YOUR OBJECTIVE. Using the listing below, set down exactly the lines starting at the line that contains "ALU.add).then_inc(h_paired, 1)" and ending at the line that contains "for n, (to, one, two)", both included, and no others.

[INFORMATION SUPPLIED Boundary: Start]

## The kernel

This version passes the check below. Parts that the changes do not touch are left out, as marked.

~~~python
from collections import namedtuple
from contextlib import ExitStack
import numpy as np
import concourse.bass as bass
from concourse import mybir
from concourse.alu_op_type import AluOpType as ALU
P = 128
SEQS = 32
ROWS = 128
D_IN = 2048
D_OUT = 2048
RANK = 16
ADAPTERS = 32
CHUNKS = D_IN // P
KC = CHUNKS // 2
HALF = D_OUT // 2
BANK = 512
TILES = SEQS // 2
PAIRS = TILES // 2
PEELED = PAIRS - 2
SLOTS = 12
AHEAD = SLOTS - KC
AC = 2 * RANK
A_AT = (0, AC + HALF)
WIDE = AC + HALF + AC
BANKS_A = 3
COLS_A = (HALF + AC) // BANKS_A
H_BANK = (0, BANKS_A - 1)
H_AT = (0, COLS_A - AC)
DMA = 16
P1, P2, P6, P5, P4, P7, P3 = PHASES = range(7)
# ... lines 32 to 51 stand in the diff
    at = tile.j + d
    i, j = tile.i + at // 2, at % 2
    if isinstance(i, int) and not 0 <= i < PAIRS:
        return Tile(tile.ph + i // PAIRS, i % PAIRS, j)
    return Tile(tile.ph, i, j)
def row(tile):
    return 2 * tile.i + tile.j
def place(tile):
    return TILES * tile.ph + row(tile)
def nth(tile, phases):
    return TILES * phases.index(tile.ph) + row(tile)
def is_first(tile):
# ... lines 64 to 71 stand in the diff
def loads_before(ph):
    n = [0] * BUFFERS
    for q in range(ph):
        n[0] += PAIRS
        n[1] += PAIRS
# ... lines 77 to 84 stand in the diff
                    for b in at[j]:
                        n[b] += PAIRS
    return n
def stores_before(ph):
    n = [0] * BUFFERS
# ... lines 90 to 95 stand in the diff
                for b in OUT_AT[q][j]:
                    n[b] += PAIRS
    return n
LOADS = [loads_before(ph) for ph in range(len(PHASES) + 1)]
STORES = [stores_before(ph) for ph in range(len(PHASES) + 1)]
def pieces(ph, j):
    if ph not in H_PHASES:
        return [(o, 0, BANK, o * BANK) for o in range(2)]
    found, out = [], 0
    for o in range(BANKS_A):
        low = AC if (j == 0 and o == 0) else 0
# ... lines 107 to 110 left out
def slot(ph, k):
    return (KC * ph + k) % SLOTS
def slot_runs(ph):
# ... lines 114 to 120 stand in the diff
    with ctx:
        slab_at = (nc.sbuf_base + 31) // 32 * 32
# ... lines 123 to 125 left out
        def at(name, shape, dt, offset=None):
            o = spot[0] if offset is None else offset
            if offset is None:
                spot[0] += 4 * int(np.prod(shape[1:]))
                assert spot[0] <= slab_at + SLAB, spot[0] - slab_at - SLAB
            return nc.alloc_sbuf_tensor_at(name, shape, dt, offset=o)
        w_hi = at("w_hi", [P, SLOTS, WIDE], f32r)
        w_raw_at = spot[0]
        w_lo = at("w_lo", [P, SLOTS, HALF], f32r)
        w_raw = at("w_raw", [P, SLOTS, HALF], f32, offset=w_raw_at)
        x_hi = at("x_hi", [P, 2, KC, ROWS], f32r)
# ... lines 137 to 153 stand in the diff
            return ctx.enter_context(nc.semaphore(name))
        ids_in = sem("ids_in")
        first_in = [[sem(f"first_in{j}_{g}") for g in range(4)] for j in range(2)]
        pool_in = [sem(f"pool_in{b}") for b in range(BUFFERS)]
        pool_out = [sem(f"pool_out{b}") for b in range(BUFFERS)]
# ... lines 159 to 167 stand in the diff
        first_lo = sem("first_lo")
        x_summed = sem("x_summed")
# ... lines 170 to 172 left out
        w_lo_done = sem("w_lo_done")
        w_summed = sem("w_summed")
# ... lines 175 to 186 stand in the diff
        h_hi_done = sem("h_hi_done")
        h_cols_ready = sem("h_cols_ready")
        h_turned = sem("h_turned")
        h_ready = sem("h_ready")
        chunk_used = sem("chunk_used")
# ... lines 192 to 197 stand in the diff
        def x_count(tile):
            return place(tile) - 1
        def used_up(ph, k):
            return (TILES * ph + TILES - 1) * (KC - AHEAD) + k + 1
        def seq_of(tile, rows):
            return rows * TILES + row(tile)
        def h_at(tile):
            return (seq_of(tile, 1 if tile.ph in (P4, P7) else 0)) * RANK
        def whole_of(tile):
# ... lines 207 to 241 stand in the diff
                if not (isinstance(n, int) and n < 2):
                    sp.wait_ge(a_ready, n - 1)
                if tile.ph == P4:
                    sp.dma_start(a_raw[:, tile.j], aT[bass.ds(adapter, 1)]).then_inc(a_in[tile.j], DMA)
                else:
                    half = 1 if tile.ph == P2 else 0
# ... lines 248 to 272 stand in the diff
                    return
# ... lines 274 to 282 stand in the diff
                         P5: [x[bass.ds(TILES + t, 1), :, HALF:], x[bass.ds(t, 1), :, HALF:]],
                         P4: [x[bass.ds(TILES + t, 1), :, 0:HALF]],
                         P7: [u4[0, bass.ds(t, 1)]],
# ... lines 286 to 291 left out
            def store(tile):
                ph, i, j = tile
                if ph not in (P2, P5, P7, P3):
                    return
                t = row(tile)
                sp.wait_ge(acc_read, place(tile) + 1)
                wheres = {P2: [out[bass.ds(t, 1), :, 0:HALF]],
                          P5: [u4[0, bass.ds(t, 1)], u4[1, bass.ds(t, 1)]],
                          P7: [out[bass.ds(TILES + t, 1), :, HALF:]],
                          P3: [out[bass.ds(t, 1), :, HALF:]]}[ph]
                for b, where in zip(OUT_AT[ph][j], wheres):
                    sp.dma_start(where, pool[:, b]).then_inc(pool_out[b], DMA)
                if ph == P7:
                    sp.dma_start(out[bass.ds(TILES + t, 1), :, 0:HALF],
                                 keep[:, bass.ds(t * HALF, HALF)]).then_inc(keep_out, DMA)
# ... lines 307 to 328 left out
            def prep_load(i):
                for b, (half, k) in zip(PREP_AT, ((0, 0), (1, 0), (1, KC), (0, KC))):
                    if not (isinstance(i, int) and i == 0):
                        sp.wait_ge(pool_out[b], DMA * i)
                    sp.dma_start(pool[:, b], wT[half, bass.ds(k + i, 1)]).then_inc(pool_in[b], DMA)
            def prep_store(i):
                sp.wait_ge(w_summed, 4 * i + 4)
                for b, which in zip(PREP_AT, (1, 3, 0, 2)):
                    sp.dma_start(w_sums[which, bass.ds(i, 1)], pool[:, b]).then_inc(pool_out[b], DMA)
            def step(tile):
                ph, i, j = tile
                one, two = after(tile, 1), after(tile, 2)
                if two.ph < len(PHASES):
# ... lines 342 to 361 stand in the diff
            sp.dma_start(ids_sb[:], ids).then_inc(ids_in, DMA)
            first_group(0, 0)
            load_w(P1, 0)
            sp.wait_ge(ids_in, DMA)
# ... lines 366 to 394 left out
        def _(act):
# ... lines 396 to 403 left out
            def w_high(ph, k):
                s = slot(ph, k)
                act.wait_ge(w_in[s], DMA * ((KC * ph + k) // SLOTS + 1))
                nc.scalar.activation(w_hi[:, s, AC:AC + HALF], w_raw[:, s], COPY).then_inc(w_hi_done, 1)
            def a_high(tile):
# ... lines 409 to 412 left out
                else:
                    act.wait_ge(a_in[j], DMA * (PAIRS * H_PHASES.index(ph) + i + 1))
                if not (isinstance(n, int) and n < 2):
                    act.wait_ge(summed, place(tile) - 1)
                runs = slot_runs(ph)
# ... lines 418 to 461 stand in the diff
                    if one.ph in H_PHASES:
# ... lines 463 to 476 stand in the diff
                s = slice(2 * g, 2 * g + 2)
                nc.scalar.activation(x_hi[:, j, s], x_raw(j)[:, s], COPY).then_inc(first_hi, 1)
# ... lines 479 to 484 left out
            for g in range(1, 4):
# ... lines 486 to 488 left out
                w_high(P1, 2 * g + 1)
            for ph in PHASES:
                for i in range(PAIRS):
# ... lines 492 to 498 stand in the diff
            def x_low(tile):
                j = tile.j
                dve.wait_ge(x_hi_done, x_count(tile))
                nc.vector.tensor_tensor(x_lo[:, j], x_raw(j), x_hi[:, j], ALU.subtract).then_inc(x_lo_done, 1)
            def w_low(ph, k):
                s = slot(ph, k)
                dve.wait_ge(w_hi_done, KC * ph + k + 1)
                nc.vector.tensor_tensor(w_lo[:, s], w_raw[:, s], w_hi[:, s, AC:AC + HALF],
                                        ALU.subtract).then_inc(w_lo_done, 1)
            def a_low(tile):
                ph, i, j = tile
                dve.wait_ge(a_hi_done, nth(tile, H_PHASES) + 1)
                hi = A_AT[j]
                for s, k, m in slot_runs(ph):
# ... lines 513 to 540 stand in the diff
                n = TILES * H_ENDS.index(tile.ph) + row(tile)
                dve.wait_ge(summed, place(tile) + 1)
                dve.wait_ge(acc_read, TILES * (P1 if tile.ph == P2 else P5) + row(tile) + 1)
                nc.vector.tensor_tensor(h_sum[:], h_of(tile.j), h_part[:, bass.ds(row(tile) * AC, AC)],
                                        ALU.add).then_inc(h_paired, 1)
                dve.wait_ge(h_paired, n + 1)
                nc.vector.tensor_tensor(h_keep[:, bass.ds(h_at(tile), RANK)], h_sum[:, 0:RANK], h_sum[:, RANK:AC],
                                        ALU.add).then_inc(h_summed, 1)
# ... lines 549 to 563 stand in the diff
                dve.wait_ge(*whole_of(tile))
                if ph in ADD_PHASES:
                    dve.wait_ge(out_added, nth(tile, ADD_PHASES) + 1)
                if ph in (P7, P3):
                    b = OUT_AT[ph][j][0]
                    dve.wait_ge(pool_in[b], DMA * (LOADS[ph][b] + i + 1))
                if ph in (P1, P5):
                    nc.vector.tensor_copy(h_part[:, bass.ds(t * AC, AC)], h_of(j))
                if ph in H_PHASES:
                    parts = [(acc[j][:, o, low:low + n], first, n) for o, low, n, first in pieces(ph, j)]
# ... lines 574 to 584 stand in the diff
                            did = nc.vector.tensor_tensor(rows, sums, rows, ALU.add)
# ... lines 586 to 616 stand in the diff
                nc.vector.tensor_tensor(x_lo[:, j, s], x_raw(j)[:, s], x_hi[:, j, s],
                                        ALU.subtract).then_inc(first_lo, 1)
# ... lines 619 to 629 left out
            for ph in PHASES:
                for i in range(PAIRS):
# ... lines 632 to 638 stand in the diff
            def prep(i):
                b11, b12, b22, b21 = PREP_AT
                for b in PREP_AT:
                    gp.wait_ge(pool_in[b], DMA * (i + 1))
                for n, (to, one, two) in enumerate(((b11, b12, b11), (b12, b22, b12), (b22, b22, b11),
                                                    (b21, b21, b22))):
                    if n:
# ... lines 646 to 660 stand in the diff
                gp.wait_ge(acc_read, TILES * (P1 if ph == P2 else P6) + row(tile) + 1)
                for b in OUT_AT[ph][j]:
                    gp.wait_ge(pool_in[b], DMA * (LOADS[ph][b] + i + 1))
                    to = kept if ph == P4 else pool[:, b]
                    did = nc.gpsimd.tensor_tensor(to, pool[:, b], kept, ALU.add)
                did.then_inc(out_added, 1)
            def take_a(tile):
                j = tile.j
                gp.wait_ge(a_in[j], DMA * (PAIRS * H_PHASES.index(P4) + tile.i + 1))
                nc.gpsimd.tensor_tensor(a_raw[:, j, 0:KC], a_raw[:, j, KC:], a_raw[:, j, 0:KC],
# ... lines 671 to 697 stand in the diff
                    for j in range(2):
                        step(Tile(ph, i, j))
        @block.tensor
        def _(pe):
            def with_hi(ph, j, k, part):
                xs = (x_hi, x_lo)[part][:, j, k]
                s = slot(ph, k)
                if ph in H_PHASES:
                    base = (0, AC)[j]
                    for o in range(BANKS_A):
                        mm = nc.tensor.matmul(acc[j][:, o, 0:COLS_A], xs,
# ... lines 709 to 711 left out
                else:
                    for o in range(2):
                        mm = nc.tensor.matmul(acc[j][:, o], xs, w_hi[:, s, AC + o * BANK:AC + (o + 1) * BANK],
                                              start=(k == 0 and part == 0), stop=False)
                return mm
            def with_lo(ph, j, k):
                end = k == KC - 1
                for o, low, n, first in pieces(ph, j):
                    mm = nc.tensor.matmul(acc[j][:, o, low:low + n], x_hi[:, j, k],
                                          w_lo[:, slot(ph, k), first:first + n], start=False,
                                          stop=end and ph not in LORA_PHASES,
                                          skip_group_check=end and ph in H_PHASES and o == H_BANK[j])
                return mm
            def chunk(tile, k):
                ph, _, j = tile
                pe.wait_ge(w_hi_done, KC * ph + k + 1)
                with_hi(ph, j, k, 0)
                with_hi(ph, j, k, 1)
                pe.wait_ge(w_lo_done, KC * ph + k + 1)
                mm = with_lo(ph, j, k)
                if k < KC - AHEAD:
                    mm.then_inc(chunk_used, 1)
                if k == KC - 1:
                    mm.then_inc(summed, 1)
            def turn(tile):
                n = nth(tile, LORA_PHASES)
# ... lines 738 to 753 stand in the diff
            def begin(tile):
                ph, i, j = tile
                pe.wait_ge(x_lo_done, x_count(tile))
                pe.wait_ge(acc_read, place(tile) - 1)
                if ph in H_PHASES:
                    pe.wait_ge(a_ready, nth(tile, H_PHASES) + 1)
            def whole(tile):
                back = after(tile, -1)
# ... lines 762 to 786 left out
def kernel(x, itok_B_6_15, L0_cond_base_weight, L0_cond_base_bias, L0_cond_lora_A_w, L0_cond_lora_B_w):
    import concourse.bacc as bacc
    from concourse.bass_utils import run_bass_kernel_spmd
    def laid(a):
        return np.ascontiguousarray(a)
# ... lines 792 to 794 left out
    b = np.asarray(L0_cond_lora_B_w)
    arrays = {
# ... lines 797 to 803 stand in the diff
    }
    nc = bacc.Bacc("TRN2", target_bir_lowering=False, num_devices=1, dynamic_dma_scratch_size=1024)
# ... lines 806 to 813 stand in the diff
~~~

[INFORMATION SUPPLIED Boundary: End]

RESPONSE AREA.
                                        ALU.add).then_inc(h_paired, 1)
                dve.wait_ge(h_paired, n + 1)
                nc.vector.tensor_tensor(h_keep[:, bass.ds(h_at(tile), RANK)], h_sum[:, 0:RANK], h_sum[:, RANK:AC],
                                        ALU.add).then_inc(h_summed, 1)
# ... lines 549 to 563 stand in the diff
                dve.wait_ge(*whole_of(tile))
                if ph in ADD_PHASES:
                    dve.wait_ge(out_added, nth(tile, ADD_PHASES) + 1)
                if ph in (P7, P3):
                    b = OUT_AT[ph][j][0]
                    dve.wait_ge(pool_in[b], DMA * (LOADS[ph][b] + i + 1))
                if ph in (P1, P5):
                    nc.vector.tensor_copy(h_part[:, bass.ds(t * AC, AC)], h_of(j))
                if ph in H_PHASES:
                    parts = [(acc[j][:, o, low:low + n], first, n) for o, low, n, first in pieces(ph, j)]
# ... lines 574 to 584 stand in the diff
                            did = nc.vector.tensor_tensor(rows, sums, rows, ALU.add)
# ... lines 586 to 616 stand in the diff
                nc.vector.tensor_tensor(x_lo[:, j, s], x_raw(j)[:, s], x_hi[:, j, s],
                                        ALU.subtract).then_inc(first_lo, 1)
# ... lines 619 to 629 left out
            for ph in PHASES:
                for i in range(PAIRS):
# ... lines 632 to 638 stand in the diff
            def prep(i):
                b11, b12, b22, b21 = PREP_AT
                for b in PREP_AT:
                    gp.wait_ge(pool_in[b], DMA * (i + 1))
                for n, (to, one, two) in enumerate(((b11, b12, b11), (b12, b22, b12), (b22, b22, b11),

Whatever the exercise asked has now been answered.